==== TASK INPUTS ====
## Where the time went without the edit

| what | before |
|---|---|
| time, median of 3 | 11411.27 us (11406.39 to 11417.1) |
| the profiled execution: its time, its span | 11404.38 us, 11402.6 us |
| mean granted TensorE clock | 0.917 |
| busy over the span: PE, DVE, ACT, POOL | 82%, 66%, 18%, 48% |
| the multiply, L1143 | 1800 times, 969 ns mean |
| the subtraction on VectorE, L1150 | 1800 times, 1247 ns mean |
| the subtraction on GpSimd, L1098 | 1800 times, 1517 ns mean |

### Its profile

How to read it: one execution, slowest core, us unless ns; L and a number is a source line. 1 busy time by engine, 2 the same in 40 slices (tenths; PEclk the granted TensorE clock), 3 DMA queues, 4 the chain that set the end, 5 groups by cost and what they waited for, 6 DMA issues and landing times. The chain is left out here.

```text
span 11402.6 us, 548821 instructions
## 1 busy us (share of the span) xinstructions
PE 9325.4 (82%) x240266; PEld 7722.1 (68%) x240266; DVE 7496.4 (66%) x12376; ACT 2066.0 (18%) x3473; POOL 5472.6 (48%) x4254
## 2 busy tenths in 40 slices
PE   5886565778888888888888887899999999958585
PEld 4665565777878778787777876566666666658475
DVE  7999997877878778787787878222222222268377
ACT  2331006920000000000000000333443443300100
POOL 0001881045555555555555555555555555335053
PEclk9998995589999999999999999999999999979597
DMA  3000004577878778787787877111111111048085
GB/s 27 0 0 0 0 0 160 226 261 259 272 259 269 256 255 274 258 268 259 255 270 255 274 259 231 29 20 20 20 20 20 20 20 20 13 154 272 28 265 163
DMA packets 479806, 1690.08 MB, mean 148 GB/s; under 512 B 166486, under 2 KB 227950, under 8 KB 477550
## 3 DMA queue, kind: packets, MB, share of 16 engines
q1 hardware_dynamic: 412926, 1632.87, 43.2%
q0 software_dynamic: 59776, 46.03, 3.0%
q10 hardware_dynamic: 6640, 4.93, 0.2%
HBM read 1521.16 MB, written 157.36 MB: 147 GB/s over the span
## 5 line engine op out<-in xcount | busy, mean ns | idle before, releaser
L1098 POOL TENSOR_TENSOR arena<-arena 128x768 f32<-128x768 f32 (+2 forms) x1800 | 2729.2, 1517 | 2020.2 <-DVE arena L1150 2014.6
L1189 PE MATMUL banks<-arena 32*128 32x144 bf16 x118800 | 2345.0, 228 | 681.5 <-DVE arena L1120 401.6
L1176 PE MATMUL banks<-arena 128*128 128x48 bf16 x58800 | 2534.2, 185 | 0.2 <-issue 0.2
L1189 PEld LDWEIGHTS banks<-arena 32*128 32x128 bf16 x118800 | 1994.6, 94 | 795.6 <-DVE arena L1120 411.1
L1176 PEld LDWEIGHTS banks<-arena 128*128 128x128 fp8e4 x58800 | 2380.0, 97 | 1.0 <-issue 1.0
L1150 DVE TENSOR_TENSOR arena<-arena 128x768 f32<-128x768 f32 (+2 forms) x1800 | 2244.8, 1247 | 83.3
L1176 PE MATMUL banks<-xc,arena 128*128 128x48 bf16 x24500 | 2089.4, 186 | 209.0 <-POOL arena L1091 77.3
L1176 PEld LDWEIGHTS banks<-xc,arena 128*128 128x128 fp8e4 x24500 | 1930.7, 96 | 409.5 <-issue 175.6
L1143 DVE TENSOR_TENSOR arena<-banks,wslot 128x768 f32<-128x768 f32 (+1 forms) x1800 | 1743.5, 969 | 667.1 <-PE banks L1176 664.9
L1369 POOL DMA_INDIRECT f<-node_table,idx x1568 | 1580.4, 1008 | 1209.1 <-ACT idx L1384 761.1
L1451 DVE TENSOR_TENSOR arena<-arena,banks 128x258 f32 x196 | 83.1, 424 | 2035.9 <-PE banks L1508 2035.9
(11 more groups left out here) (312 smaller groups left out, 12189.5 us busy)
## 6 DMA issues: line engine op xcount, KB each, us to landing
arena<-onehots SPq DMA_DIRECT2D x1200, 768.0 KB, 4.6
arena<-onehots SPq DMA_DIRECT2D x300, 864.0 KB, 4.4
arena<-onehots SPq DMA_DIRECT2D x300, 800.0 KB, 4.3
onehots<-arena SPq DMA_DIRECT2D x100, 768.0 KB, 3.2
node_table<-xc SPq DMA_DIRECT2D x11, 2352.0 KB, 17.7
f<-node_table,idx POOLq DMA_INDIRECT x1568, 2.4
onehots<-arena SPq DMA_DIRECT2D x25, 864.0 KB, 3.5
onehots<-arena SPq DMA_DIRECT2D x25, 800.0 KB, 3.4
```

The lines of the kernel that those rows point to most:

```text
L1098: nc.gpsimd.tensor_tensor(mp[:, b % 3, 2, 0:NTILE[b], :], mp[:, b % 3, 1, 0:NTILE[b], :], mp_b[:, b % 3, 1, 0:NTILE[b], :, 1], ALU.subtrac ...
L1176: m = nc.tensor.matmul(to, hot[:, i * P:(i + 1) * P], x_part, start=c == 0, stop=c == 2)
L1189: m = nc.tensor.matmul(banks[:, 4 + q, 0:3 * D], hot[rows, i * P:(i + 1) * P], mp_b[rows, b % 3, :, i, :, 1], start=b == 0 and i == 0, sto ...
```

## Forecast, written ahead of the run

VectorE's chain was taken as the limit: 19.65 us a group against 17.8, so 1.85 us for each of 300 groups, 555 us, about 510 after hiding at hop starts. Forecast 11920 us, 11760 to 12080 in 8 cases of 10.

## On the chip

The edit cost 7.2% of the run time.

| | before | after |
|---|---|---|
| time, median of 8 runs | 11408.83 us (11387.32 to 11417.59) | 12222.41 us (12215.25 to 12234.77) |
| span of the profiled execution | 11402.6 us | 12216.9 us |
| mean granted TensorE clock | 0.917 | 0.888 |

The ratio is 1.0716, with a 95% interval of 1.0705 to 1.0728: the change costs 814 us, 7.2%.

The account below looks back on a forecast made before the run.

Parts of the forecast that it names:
====
▶ **TASK INSTRUCTIONS**:
Please give the number of lines above that contain "busy", without any other words.

▶ **SOLUTION FOR THIS PROBLEM**:
6